Genome-scale in silico metabolic networks of Escherichia coli have been reconstructed. By using a constraint-based in silico model of a reconstructed network, the range of phenotypes exhibited by E. coli under different growth conditions can be computed, and optimal growth phenotypes can be predicted. We hypothesized that the end point of adaptive evolution of E. coli could be accurately described a priori by our in silico model since adaptive evolution should lead to an optimal phenotype. Adaptive evolution of E. coli during prolonged exponential growth was performed with M9 minimal medium supplemented with 2 g of α-ketoglutarate per liter, 2 g of lactate per liter, or 2 g of pyruvate per liter at both 30 and 37°C, which produced seven distinct strains. The growth rates, substrate uptake rates, oxygen uptake rates, by-product secretion patterns, and growth rates on alternative substrates were measured for each strain as a function of evolutionary time. Three major conclusions were drawn from the experimental results.

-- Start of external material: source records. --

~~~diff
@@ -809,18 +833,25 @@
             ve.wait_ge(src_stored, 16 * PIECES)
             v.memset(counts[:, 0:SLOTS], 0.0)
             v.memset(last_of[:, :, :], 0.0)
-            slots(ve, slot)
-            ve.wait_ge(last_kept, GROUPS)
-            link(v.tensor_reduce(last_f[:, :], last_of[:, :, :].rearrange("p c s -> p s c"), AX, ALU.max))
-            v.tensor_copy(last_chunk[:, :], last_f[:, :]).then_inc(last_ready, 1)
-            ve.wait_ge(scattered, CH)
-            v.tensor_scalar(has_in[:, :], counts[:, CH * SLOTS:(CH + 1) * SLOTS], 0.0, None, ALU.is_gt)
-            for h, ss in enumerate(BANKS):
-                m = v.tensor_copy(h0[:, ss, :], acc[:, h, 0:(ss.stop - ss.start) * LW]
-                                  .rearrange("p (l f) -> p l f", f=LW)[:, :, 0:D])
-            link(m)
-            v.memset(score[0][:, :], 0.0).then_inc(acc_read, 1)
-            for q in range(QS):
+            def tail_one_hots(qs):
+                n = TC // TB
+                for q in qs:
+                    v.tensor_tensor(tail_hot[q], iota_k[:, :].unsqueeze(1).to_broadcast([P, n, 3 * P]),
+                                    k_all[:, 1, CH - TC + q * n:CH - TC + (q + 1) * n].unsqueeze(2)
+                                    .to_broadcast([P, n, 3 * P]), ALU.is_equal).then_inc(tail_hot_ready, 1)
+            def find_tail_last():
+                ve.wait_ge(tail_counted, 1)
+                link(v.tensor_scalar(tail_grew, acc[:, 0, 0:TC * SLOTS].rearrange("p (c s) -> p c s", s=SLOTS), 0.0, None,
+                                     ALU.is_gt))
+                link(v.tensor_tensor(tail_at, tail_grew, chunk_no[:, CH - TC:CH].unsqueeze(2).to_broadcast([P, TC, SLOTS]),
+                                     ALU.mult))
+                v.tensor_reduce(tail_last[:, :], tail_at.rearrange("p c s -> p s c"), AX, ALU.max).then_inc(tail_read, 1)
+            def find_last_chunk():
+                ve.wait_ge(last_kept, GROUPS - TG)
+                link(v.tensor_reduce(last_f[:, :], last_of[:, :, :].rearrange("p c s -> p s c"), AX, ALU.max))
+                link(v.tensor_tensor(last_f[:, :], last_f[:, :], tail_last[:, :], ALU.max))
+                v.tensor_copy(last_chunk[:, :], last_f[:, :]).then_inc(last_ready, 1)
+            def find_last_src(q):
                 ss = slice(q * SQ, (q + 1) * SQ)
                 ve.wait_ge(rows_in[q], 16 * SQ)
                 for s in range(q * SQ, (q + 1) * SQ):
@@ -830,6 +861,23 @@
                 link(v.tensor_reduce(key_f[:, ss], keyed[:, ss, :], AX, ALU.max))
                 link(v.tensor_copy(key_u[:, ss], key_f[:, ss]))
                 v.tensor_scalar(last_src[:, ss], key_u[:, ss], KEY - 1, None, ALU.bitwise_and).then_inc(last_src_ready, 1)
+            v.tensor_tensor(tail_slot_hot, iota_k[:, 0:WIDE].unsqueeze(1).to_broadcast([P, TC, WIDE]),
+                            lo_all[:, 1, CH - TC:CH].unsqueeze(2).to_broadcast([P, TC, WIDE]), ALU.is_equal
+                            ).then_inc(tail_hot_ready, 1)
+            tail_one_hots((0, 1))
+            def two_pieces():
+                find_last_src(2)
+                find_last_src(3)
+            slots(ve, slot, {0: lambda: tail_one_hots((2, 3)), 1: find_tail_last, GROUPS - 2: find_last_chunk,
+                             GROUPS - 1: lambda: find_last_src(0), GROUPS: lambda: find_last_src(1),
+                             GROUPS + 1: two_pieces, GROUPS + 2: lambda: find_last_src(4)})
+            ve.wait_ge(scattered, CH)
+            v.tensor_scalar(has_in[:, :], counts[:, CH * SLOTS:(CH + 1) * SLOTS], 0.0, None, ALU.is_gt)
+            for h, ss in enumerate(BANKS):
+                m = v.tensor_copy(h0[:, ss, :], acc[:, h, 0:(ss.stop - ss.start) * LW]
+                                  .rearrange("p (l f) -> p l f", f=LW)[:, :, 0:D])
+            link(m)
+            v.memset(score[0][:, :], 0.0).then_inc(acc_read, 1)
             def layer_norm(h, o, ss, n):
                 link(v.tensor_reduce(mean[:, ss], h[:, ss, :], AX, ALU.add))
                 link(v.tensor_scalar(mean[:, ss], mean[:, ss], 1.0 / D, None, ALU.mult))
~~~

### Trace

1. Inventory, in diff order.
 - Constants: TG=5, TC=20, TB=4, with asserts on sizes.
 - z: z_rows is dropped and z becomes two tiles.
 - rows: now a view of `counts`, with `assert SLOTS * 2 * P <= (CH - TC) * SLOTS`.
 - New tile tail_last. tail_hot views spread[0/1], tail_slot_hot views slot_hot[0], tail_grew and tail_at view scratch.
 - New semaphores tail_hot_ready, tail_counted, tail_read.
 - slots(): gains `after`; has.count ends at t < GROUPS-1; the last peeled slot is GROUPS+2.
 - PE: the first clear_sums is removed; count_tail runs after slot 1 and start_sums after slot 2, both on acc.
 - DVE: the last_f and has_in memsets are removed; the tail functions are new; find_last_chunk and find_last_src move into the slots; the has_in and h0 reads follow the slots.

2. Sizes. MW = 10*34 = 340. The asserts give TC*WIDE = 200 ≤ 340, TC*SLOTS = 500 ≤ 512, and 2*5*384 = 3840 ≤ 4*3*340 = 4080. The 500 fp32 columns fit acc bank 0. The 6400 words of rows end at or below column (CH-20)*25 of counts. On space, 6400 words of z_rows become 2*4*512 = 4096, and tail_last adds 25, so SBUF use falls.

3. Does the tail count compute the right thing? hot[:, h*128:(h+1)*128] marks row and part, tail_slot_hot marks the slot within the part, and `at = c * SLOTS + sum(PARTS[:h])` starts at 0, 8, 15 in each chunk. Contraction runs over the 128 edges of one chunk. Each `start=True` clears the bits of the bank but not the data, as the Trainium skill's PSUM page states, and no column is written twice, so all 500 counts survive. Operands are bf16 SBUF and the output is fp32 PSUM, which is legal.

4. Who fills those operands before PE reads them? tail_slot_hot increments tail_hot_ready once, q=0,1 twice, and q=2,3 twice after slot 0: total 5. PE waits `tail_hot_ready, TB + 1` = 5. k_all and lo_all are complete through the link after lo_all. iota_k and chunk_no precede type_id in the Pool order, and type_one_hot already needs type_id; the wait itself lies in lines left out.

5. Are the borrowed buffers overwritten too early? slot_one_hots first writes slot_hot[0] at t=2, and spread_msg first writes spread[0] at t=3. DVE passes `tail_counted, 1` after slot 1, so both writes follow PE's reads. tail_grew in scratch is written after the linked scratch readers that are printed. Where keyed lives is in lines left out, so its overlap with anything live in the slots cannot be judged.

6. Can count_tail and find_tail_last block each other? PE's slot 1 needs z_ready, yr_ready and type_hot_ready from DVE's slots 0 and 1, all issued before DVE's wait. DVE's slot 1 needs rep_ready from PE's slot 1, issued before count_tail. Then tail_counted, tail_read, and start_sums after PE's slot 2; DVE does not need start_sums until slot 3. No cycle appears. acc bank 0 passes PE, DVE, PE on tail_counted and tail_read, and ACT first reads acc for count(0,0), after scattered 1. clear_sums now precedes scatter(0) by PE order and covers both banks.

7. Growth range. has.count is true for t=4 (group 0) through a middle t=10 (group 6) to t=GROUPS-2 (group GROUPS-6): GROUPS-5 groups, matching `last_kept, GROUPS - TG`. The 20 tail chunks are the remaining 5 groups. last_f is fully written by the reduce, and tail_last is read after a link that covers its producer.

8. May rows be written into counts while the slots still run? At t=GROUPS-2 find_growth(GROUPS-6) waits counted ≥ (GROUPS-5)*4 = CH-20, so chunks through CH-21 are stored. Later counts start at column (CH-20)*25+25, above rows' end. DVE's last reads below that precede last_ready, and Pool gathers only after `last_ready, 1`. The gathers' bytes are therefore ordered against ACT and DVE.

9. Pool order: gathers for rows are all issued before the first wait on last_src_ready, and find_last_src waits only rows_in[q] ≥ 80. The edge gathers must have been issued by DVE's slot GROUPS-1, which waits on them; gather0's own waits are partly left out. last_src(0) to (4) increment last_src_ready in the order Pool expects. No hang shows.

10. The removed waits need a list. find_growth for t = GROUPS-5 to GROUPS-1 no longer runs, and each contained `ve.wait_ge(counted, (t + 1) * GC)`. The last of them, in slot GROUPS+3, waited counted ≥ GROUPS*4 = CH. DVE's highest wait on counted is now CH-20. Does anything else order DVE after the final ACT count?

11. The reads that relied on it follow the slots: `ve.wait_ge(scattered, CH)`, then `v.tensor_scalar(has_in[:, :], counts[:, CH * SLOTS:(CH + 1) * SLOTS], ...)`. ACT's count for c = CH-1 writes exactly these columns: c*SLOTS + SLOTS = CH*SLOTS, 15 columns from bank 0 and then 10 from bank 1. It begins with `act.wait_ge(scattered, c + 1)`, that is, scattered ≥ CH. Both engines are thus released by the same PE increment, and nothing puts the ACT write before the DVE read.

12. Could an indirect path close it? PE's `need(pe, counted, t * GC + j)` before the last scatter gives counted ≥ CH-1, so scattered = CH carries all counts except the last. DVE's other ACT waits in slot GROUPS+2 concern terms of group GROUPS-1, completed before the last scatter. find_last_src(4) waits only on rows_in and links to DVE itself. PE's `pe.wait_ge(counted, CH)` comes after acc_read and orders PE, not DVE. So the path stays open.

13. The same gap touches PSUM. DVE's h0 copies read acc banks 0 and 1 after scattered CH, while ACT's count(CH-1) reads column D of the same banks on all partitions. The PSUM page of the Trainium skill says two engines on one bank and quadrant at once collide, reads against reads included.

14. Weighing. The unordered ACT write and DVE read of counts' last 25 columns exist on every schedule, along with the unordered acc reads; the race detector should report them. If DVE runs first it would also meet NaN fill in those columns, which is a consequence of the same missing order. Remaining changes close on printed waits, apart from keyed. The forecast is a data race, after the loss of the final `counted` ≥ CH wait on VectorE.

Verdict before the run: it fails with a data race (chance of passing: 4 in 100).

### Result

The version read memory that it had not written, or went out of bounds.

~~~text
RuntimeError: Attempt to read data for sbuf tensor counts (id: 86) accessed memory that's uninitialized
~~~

First, adaptive evolution leads to a phenotype characterized by maximized growth rates that may not correspond to the highest biomass yield. Second, metabolic phenotypes resulting from adaptive evolution can be described and predicted computationally. Third, adaptive evolution on a single substrate leads to changes in growth characteristics on other substrates that could signify parallel or opposing growth objectives. Together, the results show that genome-scale in silico metabolic models can describe the end point of adaptive evolution a priori and can be used to gain insight into the adaptive evolutionary process for E. coli.